It is well known that 2D Ising model at critical point can be described by a 2D CFT. The CFT is identical to free Majorana fermions. It has three primary operators namely
The identity.
The Ising spin $\sigma$ with weight $(1/16, 1/16)$.
The energy density $\epsilon$ with weight $(1/2, 1/2)$.
As far as I understand these are global i.e, $SL(2,R)$ primaries. But 2D CFTs have larger symmetry group - Virasoro group. What are those Virasoro primaries?
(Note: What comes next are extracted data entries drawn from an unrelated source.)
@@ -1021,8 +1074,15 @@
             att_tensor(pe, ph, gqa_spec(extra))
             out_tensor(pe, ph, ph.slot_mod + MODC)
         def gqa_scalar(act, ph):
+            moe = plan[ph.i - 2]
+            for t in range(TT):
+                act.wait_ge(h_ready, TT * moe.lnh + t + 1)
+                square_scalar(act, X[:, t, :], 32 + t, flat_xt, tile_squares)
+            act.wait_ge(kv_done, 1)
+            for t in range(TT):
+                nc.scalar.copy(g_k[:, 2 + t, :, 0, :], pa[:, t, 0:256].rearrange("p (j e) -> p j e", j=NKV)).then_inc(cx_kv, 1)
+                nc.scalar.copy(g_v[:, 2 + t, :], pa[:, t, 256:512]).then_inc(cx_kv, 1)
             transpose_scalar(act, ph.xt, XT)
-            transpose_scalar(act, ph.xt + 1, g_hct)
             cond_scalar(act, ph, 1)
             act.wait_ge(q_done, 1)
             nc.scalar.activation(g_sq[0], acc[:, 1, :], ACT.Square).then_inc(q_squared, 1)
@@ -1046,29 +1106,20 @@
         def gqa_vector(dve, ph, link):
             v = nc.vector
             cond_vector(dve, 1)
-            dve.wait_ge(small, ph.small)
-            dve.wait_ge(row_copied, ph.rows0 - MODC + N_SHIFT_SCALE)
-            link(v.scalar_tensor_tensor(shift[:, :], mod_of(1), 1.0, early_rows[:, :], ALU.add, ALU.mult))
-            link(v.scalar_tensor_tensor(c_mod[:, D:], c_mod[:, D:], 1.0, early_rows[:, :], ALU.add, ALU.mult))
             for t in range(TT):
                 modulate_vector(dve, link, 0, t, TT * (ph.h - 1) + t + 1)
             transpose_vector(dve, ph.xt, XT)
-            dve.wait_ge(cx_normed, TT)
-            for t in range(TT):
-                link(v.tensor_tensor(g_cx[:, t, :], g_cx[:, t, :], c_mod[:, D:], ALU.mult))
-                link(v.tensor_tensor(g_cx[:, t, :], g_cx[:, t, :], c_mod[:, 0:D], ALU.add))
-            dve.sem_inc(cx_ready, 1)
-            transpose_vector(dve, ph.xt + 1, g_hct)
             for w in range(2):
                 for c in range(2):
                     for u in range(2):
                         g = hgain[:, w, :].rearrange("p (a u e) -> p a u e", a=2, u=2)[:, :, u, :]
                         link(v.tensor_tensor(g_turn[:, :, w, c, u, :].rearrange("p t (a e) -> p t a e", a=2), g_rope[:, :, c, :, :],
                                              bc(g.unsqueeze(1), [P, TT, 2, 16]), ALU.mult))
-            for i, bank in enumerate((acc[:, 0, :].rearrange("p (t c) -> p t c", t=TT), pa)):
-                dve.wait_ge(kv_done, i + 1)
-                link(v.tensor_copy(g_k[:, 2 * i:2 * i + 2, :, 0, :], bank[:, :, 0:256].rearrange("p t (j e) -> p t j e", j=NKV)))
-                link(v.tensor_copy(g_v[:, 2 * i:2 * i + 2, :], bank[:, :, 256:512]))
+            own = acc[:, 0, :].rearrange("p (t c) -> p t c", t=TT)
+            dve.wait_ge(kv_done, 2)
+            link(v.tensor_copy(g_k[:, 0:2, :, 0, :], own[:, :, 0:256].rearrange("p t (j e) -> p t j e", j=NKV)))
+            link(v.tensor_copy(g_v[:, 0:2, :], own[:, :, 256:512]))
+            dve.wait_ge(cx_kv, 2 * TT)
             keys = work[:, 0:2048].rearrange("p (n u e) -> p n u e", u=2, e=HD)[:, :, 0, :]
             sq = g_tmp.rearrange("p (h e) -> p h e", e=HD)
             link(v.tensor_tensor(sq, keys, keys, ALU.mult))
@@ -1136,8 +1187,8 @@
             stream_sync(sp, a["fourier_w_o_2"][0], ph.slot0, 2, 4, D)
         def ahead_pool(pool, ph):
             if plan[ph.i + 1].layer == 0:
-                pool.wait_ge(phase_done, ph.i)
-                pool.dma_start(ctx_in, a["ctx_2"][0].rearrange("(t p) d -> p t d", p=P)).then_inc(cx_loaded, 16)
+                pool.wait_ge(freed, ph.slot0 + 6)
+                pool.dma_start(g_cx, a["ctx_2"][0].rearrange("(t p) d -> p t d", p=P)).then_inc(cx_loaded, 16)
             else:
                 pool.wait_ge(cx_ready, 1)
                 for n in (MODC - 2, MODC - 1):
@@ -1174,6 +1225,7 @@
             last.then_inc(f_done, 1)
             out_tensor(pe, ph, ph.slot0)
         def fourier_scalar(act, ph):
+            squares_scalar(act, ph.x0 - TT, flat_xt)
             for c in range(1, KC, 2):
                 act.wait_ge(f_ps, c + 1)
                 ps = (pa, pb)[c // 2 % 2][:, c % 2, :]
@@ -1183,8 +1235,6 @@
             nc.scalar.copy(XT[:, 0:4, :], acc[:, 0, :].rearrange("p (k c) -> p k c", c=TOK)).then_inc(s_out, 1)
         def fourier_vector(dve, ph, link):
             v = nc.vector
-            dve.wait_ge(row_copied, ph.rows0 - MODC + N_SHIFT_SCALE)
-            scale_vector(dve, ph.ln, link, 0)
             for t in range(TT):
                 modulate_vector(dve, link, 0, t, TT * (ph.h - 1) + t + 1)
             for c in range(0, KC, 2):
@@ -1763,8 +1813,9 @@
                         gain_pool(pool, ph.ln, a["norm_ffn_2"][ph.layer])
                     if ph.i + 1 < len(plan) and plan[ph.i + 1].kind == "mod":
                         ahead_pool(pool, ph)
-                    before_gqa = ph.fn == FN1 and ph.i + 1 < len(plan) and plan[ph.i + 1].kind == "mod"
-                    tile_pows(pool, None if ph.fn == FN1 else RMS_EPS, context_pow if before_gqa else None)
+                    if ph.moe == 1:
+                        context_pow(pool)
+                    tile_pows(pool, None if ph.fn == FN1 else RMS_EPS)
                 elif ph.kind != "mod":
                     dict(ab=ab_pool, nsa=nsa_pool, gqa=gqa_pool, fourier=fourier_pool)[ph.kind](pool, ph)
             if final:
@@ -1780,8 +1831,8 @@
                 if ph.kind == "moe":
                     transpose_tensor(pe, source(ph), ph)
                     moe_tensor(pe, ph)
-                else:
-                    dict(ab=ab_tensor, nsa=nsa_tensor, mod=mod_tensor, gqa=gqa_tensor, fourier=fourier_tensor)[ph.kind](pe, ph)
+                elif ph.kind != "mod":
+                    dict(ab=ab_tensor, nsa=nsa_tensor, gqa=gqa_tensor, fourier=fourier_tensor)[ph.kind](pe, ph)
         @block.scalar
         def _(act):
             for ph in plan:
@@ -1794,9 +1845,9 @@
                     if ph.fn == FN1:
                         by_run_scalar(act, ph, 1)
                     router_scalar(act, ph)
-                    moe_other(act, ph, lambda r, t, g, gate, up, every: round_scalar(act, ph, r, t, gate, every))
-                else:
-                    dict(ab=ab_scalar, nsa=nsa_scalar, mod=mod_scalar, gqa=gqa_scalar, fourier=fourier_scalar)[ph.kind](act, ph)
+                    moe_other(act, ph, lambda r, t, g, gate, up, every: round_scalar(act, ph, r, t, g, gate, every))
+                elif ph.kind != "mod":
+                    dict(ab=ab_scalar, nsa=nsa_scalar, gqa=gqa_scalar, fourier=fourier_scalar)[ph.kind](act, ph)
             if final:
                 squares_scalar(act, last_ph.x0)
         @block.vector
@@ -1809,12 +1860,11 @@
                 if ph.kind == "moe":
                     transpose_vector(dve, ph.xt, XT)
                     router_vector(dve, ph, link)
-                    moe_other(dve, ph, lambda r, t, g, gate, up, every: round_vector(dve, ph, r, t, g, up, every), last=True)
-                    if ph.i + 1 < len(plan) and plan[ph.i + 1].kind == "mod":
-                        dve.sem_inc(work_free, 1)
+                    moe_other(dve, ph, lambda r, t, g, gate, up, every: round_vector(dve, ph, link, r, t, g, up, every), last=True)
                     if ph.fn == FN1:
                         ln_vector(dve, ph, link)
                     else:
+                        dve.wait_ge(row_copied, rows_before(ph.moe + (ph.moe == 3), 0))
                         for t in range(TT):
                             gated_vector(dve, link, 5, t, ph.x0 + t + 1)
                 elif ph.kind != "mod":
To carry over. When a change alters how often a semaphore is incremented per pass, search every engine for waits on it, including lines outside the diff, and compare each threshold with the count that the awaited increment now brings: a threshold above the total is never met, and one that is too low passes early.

The three fields that you mention are indeed Virasoro primaries, i.e. they are eigenvectors of the Virasoro generators $L_0,\bar L_0$ and are killed by $L_{n>0},\bar L_{n>0}$. Therefore they are also $SL(2)$ primaries (in other words quasi-primaries), because in particular they are killed by $L_1, \bar L_1$, i.e. by those Virasoro annihilation modes that belong to the Lie algebra of $SL(2)$. These three fields are the only Virasoro primary fields in the model. However, there exist infinitely many other $SL(2)$ primary fields, because a number of Virasoro descendent fields are killed by $L_1,\bar L_1$ (but not by $L_{n>1},\bar L_{n>1}$).
In other words, there are fewer primary fields with respect to the larger algebra (Virasoro) than with respect to its subalgebra ($SL(2)$).